Comment 14 Gu Nini 2016-05-20 07:21:45 UTC
(In reply to Yang Meng from comment #13)
> kernel-3.10.0-229.35.1.el7.x86_64
> qemu-kvm-rhev-2.1.2-23.el7_1.12.x86_64
> 
> 
> i met this problem on the version above
> 

Jeff,

After add the block-job-complete step, we still met the problem both manually and in auto on the latest rhel7.1z qemu-kvm-rhev version with 100% reproduce rate; however, we failed to reproduce the bug in the latest qemu-kvm-rhev versions of both rhel7.2z and rhel7.3.

Comment 15 Yang Meng 2016-05-25 02:31:17 UTC
tried on 
qemu-kvm-rhev-2.1.2-23.el7.x86_64
libvirt-daemon-driver-qemu-1.2.8-16.el7_1.5.x86_64
qemu-img-rhev-2.1.2-23.el7.x86_64
qemu-kvm-rhev-debuginfo-2.1.2-23.el7.x86_64
qemu-kvm-common-rhev-2.1.2-23.el7.x86_64
qemu-kvm-tools-rhev-2.1.2-23.el7.x86_64

also hit the problem,could you help to check, thanks.
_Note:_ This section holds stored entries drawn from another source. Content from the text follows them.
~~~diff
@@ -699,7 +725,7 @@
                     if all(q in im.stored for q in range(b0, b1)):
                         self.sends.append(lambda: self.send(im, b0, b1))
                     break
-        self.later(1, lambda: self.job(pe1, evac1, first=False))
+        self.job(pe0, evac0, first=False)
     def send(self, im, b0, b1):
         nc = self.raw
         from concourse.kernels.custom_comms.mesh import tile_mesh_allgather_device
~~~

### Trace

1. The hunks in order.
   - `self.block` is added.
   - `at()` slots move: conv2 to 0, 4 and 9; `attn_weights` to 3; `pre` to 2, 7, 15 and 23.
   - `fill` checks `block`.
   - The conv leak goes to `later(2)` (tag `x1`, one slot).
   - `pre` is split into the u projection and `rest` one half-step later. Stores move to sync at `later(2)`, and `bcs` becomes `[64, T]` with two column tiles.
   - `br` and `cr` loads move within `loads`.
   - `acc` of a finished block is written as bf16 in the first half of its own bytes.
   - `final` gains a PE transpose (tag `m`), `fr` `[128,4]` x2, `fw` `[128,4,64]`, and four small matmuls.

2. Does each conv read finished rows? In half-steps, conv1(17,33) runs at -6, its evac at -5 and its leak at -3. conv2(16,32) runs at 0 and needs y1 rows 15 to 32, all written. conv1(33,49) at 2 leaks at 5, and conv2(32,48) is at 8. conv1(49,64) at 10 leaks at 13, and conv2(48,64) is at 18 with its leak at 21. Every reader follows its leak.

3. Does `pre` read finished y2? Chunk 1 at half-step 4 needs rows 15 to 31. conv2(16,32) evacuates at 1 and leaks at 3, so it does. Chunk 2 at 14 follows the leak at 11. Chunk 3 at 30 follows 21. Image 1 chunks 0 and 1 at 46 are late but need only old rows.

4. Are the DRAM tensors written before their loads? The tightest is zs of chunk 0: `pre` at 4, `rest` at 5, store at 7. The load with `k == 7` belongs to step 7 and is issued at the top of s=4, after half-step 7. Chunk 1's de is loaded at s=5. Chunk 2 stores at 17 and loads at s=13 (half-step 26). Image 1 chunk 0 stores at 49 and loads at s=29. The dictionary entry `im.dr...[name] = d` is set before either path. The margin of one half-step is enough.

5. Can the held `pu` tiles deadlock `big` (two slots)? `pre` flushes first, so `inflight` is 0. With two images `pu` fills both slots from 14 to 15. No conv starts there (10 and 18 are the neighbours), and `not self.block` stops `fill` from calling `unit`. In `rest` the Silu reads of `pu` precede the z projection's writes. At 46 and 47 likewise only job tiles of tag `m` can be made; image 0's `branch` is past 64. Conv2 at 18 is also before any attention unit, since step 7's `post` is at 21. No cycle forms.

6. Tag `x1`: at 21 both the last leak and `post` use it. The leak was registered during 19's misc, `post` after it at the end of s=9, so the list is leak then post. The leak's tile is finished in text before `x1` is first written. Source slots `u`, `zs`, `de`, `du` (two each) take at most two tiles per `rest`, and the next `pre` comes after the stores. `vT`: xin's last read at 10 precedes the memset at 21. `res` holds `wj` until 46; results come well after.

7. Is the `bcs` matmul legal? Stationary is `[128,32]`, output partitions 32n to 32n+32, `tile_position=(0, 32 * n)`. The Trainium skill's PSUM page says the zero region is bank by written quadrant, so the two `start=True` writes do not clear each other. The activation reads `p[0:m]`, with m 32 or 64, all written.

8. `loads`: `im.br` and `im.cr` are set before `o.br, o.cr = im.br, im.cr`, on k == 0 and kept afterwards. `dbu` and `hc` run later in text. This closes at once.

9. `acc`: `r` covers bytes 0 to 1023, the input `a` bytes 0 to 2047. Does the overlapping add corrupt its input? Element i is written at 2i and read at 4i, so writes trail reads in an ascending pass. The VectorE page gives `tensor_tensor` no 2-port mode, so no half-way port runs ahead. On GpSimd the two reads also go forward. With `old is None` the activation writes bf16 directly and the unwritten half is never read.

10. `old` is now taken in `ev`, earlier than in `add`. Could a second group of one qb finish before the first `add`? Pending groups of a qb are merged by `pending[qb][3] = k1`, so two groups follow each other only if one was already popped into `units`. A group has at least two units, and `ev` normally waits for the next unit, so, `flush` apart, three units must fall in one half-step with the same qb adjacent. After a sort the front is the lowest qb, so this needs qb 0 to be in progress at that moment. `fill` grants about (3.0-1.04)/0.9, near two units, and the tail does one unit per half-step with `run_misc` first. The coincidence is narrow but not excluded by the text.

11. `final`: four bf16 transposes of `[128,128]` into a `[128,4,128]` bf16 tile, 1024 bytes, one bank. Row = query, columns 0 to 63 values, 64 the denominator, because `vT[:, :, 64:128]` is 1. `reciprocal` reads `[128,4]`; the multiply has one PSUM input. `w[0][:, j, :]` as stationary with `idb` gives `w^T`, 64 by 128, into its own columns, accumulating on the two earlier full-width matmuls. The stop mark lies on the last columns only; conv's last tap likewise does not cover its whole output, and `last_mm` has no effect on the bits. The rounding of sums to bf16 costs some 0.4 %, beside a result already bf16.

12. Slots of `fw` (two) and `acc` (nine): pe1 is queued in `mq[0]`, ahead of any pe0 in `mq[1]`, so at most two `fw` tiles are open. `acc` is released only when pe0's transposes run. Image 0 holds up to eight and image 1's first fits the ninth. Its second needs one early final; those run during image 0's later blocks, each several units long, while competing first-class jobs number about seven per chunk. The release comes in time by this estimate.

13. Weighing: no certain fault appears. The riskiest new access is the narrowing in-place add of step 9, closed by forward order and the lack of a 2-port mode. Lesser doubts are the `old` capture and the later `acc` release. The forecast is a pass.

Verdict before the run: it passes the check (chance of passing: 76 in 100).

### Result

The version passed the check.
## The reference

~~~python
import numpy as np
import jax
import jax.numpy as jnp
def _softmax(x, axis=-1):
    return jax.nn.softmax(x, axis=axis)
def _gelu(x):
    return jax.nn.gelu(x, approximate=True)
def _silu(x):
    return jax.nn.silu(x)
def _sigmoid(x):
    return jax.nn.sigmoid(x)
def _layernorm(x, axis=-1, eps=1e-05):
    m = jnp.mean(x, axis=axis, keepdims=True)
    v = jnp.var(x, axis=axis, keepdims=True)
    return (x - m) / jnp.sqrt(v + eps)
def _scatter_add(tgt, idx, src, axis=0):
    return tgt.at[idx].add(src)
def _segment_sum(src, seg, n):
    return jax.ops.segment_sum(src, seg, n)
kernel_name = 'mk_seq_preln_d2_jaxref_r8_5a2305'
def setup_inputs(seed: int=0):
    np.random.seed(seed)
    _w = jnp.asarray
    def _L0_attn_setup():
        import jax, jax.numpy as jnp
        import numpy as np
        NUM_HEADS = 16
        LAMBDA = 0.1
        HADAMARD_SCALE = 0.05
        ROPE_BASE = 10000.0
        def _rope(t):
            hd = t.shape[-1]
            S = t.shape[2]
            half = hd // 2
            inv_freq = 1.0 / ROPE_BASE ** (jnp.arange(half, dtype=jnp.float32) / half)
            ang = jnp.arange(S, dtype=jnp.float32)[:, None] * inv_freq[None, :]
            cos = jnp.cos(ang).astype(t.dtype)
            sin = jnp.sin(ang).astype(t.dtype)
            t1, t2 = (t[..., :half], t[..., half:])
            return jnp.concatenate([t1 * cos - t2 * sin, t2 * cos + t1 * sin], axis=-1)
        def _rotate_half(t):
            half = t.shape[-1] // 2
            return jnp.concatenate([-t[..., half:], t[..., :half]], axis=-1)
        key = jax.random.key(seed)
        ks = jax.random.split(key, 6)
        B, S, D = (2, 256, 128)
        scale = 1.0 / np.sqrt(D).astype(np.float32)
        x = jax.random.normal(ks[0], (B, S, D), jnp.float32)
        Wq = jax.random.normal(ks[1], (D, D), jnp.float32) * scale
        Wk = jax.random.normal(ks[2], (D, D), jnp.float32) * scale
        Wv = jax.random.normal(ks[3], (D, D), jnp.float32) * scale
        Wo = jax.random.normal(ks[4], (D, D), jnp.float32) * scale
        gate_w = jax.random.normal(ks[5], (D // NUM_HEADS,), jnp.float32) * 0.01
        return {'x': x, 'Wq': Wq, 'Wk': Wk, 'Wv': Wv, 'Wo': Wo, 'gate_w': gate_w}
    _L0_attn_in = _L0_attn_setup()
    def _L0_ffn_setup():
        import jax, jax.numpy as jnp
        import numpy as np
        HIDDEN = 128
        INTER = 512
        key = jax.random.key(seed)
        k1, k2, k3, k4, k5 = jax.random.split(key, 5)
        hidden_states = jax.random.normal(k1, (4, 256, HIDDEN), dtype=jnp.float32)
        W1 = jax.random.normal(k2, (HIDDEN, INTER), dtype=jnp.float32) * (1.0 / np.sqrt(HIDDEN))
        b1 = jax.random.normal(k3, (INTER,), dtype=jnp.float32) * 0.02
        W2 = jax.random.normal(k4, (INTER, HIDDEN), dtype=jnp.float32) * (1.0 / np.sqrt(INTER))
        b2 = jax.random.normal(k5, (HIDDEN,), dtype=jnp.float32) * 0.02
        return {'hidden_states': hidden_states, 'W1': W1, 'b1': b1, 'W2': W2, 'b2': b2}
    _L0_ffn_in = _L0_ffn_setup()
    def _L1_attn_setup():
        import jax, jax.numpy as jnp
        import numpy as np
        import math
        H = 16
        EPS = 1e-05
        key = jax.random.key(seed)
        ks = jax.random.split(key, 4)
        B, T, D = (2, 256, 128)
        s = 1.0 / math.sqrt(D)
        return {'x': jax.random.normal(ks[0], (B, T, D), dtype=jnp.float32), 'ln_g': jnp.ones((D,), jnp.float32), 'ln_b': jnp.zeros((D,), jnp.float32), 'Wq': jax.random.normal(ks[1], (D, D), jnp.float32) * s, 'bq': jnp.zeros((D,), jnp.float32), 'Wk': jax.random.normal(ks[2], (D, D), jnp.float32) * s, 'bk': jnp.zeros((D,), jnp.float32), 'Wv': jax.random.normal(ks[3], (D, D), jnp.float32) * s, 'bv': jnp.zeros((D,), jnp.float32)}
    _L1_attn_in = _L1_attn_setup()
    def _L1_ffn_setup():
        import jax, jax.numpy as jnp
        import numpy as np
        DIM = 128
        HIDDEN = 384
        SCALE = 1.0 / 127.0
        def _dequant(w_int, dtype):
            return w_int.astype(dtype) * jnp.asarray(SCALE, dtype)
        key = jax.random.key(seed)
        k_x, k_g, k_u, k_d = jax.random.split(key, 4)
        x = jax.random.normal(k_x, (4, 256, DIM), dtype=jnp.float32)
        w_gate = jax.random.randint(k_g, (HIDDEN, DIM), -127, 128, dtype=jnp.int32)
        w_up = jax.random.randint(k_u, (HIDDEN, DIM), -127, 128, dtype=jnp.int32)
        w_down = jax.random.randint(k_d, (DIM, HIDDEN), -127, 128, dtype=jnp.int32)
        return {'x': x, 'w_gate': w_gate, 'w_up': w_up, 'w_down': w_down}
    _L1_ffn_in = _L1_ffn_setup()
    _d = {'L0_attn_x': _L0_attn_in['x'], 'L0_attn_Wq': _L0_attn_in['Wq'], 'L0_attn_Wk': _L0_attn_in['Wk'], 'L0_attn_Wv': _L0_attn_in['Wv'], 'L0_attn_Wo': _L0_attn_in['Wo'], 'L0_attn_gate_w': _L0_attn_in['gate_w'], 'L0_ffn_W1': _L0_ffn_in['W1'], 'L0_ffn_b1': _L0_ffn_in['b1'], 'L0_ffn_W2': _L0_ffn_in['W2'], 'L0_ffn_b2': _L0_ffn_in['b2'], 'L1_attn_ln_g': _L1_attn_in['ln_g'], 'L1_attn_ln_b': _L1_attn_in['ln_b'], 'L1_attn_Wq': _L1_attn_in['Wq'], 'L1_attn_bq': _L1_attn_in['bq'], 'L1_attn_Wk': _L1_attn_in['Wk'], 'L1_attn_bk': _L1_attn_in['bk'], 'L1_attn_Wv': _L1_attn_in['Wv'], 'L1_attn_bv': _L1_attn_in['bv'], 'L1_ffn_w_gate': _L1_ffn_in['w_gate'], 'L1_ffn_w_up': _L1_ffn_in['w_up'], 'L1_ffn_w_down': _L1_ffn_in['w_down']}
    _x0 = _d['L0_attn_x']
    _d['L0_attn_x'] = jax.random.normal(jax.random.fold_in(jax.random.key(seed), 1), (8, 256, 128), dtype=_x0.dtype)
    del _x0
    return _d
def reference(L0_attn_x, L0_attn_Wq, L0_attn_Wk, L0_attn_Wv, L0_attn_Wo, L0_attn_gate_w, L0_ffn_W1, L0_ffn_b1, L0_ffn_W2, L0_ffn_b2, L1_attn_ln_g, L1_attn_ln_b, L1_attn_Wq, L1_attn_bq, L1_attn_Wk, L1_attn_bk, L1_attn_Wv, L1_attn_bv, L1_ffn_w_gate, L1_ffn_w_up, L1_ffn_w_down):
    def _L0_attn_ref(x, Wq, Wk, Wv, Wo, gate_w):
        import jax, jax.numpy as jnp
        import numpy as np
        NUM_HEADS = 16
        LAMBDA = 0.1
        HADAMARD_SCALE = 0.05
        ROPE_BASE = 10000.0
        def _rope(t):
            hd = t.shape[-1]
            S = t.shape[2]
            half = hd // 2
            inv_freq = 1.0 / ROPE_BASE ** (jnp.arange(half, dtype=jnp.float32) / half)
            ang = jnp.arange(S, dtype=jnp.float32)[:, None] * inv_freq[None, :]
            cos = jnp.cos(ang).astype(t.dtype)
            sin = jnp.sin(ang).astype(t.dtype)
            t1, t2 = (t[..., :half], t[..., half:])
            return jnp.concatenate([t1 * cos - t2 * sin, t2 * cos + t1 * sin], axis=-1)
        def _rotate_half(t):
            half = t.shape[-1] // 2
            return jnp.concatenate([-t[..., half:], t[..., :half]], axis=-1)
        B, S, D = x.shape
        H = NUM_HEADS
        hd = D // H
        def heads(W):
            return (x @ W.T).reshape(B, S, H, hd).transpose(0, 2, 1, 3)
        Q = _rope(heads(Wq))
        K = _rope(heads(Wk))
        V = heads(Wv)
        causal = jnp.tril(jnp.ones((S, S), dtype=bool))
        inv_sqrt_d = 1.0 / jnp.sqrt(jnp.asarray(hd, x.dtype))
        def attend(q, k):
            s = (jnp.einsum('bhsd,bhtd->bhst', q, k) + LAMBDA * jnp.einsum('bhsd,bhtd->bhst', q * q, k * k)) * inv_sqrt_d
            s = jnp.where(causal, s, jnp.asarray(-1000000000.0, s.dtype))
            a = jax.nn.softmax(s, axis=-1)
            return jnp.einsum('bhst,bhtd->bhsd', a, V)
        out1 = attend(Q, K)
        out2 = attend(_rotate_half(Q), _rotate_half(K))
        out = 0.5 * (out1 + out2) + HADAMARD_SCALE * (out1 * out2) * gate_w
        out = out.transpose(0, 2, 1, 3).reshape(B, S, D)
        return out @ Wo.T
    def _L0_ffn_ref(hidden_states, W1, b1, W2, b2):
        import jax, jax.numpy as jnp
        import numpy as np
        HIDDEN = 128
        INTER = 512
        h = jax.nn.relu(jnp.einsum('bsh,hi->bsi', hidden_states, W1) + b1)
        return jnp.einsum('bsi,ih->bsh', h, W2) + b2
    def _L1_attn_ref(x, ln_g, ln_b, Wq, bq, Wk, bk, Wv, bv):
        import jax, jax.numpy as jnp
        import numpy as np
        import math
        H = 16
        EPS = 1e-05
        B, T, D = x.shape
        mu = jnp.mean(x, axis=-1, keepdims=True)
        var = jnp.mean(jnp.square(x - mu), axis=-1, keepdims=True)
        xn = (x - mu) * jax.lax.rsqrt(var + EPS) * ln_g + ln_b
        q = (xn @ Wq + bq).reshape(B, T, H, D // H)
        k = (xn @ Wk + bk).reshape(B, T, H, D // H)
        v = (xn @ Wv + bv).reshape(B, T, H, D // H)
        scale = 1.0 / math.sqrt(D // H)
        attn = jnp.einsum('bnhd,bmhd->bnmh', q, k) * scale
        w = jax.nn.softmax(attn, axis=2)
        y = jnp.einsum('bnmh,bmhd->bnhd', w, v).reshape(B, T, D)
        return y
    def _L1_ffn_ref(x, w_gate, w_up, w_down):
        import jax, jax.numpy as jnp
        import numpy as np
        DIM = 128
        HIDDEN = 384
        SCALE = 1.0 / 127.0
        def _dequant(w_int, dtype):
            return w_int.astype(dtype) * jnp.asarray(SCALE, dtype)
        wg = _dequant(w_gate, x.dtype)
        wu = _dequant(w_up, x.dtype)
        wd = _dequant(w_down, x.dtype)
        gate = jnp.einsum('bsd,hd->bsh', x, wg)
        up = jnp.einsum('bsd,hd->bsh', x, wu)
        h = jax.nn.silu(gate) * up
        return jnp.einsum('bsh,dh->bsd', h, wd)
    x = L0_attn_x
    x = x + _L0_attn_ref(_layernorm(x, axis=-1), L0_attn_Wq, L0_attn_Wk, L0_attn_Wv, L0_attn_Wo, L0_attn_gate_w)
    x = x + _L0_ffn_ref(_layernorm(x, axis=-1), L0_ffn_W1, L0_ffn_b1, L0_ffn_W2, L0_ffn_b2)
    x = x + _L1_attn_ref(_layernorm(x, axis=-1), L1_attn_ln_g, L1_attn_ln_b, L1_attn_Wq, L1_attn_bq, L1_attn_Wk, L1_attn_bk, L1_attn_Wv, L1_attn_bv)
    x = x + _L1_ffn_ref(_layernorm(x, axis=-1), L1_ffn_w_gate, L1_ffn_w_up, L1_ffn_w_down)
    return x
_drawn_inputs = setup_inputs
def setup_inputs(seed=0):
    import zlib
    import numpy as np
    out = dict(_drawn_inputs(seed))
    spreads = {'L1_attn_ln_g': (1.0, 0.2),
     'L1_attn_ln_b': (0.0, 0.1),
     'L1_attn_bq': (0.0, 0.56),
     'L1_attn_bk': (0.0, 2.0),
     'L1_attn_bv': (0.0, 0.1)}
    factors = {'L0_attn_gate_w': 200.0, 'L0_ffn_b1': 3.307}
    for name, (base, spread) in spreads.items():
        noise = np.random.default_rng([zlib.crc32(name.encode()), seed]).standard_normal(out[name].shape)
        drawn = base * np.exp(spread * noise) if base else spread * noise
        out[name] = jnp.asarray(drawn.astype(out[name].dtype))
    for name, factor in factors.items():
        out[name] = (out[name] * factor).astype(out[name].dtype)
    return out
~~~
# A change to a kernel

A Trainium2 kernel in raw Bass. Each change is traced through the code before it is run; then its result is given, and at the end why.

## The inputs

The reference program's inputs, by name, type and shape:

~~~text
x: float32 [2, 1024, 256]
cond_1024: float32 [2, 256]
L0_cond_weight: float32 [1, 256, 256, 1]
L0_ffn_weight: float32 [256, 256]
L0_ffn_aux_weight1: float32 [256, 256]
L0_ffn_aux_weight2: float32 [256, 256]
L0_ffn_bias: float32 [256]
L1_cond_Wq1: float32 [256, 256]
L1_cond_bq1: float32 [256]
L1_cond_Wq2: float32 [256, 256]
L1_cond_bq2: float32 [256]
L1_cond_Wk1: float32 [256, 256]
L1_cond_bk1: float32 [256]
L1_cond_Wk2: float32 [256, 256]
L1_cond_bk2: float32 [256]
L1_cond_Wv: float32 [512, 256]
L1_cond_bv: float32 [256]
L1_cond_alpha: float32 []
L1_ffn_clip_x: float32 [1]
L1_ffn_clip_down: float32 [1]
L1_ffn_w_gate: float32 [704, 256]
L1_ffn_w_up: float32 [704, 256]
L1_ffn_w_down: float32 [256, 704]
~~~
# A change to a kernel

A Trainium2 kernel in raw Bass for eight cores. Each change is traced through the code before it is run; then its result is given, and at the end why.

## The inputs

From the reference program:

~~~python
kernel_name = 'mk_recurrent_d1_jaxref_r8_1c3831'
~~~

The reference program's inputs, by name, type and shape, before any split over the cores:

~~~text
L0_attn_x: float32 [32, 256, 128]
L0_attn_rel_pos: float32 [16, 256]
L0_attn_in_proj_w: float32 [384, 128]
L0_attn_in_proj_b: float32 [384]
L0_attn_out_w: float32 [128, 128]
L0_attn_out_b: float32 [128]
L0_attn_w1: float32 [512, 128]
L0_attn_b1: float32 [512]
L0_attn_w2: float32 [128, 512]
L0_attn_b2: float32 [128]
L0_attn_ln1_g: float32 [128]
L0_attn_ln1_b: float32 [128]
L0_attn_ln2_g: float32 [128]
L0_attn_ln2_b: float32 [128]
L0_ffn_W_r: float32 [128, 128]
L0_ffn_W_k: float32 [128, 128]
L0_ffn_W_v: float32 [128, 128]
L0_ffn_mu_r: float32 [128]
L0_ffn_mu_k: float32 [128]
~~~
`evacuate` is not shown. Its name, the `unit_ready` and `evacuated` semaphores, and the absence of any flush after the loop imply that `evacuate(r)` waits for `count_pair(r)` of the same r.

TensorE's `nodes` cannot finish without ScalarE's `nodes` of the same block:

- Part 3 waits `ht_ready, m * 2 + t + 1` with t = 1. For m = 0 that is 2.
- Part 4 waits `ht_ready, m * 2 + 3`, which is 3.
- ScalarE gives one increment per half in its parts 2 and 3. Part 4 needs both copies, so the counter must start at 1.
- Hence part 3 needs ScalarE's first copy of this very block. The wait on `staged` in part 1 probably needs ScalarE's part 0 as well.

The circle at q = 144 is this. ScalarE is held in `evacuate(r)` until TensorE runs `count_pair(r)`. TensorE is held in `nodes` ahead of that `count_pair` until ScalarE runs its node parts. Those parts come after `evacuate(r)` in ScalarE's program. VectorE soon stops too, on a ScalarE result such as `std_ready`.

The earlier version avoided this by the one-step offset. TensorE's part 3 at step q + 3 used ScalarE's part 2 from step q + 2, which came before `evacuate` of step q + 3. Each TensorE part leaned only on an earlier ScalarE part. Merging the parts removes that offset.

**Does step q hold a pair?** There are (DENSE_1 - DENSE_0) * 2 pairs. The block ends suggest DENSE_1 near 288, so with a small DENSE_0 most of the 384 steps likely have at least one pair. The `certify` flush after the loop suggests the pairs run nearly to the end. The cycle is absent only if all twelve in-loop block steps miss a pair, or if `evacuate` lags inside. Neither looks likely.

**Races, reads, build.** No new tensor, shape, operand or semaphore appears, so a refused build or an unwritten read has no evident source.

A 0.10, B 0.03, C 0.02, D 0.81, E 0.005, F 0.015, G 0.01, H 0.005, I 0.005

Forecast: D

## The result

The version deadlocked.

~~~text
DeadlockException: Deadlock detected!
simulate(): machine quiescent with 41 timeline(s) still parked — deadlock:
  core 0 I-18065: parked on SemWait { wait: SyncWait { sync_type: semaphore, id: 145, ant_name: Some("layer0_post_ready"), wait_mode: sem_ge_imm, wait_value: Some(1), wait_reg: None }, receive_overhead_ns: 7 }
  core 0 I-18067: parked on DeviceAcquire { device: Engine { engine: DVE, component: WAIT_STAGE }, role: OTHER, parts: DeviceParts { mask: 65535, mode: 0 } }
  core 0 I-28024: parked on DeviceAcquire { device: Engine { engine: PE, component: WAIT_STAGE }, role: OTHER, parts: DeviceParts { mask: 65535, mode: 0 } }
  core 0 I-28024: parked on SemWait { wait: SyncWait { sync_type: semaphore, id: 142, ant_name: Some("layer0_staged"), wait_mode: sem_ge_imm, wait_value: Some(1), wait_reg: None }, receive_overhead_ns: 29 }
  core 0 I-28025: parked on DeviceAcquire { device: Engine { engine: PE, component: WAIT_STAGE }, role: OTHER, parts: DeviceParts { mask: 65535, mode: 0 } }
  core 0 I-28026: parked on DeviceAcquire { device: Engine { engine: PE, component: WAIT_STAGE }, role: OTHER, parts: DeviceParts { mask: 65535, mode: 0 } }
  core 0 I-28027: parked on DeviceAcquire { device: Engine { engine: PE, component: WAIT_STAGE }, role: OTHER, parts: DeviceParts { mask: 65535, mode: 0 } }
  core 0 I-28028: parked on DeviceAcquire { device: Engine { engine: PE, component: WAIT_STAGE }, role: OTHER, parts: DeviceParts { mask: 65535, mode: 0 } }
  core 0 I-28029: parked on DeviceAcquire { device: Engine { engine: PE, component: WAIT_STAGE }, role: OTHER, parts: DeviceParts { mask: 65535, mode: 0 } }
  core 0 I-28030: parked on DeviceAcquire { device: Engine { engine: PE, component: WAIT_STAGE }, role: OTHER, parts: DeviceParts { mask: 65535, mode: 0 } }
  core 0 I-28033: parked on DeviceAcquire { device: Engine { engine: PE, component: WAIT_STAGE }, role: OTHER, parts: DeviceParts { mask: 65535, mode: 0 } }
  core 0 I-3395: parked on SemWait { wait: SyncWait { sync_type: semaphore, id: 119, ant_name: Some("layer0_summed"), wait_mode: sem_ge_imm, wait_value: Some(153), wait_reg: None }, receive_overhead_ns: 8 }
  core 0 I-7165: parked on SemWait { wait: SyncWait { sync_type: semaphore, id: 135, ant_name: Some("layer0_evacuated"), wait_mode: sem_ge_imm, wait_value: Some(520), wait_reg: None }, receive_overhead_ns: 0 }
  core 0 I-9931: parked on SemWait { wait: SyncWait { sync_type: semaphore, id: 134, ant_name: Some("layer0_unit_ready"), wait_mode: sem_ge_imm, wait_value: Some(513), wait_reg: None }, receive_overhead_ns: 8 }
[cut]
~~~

Comment 16 Ademar Reis 2016-05-25 20:05:01 UTC
(In reply to Gu Nini from comment #14)
> 
> After add the block-job-complete step, we still met the problem both
> manually and in auto on the latest rhel7.1z qemu-kvm-rhev version with 100%
> reproduce rate; however, we failed to reproduce the bug in the latest
> qemu-kvm-rhev versions of both rhel7.2z and rhel7.3.

So given 7.2.z and 7.3 work, I'm changing this BZ to CURRENTRELEASE. AFAIK there are no plans or requests to release a fix to 7.1.z.